Protease nexin‐1: A cellular serpin down‐regulated by thrombin in rat aortic smooth muscle cells

Protease nexin‐1 (PN‐1), a potent inhibitor of serine proteases, is present in vascular cells and forms complexes with thrombin, plasminogen activators, and plasmin. We examined the effect of thrombin on PN‐1 expression by rat aortic smooth muscle cells (RASMCs). PN‐1 expression was determined by measuring protein and mRNA levels, using respectively immunoblotting and semi‐quantitative reverse transcriptase polymerase chain reaction (PCR). Thrombin down‐regulated PN‐1 expression in a dose‐ and time‐dependent manner. This effect was mediated via the interaction of thrombin with its receptor protease activated receptor (PAR‐1) since the peptide thrombin receptor activating peptide (TRAP) reduced PN‐1 expression. PN‐1 secreted by smooth muscle cells remained essentially associated to cell‐surface glycosaminoglycans and was released from the cell surface by heparin. A lower amount of PN‐1 was released by heparin from TRAP‐stimulated versus unstimulated cells and correlated with a decreased capacity to inhibit thrombin. In addition, the ability to generate peri‐cellular plasmin was increased in cells with a low PN‐1 expression.
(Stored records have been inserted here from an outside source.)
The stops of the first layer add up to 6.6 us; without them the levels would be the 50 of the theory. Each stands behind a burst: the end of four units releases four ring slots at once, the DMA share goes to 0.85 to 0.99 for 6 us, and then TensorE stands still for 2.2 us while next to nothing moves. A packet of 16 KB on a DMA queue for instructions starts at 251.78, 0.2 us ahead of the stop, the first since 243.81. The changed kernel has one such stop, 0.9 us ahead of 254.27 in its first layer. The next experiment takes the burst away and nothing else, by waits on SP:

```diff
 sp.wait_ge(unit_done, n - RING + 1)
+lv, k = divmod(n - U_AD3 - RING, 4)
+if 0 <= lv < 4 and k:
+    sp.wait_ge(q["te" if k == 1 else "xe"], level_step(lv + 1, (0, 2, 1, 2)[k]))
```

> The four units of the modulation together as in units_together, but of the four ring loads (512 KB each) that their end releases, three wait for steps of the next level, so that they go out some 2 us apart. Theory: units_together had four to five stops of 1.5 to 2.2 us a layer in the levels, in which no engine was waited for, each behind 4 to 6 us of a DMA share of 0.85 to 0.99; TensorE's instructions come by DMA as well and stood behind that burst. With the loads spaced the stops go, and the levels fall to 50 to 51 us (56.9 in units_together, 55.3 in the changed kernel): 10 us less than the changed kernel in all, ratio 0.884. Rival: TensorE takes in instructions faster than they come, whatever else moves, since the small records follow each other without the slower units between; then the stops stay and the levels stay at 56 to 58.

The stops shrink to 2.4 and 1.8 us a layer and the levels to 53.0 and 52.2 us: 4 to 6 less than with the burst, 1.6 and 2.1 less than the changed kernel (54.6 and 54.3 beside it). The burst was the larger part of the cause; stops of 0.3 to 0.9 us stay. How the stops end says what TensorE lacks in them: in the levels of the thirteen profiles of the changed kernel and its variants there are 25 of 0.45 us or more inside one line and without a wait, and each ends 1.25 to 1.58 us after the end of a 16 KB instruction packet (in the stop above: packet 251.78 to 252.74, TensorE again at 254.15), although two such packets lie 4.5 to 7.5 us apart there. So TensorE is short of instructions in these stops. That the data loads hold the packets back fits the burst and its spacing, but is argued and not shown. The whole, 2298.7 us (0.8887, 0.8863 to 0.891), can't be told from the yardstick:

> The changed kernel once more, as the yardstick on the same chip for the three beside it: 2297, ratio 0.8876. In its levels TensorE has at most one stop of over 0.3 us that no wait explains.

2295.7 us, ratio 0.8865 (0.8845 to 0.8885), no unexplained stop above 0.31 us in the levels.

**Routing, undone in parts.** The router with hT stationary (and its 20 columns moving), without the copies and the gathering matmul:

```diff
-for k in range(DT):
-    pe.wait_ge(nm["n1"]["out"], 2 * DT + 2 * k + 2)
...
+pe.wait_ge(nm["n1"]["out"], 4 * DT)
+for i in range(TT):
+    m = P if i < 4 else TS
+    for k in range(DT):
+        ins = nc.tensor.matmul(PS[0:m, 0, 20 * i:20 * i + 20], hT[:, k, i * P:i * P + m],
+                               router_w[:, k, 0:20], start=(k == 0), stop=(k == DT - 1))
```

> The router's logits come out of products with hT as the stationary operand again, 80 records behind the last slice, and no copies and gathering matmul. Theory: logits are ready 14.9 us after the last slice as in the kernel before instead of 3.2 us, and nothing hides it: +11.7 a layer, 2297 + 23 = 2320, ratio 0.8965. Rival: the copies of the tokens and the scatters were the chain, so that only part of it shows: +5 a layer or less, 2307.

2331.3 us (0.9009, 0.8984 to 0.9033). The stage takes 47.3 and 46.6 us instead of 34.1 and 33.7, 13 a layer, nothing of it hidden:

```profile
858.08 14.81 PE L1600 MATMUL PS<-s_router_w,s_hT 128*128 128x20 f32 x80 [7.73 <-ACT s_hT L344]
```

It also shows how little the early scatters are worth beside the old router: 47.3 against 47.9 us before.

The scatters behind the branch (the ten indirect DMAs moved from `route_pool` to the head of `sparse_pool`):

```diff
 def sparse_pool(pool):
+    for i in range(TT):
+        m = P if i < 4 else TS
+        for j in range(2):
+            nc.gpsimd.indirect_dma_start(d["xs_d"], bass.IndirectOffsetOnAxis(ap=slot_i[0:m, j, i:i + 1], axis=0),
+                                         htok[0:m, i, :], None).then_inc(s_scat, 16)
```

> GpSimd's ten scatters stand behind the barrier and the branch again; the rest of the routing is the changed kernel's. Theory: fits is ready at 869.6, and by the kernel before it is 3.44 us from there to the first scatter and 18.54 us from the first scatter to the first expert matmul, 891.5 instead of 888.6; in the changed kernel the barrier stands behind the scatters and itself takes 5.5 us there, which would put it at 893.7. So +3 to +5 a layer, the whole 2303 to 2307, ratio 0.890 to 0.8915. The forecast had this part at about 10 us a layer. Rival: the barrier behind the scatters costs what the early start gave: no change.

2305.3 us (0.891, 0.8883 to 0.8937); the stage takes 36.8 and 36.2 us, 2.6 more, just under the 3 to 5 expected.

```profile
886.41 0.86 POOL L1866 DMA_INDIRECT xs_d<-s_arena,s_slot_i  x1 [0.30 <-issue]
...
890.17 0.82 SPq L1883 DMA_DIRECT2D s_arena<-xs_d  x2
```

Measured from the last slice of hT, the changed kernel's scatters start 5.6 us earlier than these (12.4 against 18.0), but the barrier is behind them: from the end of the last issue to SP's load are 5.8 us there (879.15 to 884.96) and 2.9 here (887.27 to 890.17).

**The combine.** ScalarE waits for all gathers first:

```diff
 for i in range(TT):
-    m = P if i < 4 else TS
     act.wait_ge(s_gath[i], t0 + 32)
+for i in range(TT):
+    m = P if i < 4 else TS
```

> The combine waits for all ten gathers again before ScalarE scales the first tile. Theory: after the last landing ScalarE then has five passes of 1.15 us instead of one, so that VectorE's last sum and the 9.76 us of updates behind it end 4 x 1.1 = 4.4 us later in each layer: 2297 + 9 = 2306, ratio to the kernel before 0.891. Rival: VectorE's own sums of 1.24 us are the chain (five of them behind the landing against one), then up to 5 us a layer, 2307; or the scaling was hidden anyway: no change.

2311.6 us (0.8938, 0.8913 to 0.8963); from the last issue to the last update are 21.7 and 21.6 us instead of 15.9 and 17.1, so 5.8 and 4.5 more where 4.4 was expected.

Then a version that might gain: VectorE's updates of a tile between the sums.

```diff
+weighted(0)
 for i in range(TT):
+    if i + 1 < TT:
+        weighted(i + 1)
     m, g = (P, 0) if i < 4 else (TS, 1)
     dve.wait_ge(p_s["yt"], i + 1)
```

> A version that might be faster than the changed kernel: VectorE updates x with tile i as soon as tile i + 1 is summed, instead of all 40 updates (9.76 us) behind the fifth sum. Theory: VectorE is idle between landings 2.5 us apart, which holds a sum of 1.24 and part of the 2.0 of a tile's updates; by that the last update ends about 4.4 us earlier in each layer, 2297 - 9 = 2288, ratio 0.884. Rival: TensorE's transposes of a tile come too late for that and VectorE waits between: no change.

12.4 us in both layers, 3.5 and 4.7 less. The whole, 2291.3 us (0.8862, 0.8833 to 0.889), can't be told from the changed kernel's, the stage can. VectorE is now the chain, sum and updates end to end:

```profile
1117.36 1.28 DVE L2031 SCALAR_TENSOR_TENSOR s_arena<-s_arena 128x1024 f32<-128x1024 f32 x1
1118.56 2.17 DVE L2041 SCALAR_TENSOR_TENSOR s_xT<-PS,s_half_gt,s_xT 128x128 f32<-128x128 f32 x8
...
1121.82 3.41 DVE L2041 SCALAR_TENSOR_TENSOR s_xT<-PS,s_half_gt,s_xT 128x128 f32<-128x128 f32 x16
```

Pre‐treatment of smooth muscle cells with cycloheximide abolished the reduction of PN‐1 expression by thrombin. Furthermore, conditioned media from thrombin‐treated cells reproduced the effect of thrombin, suggesting that thrombin acted via the induction of auto/paracrine mediator(s). We observed that fibroblast growth factor‐2 (FGF‐2)‐neutralizing antibodies abolished thrombin effect whereas FGF‐2 reproduced it, indicating that FGF‐2 is one of the involved mediator. Together, these results indicate that (i) PN‐1 modulates the activity of endogenous and exogenous serine proteases in RASMCs, (ii) thrombin down‐regulates PN‐1 expression and thus may increase its own activity on cells. J. Cell. Physiol. 201: 138–145, 2004. © 2004 Wiley‐Liss, Inc.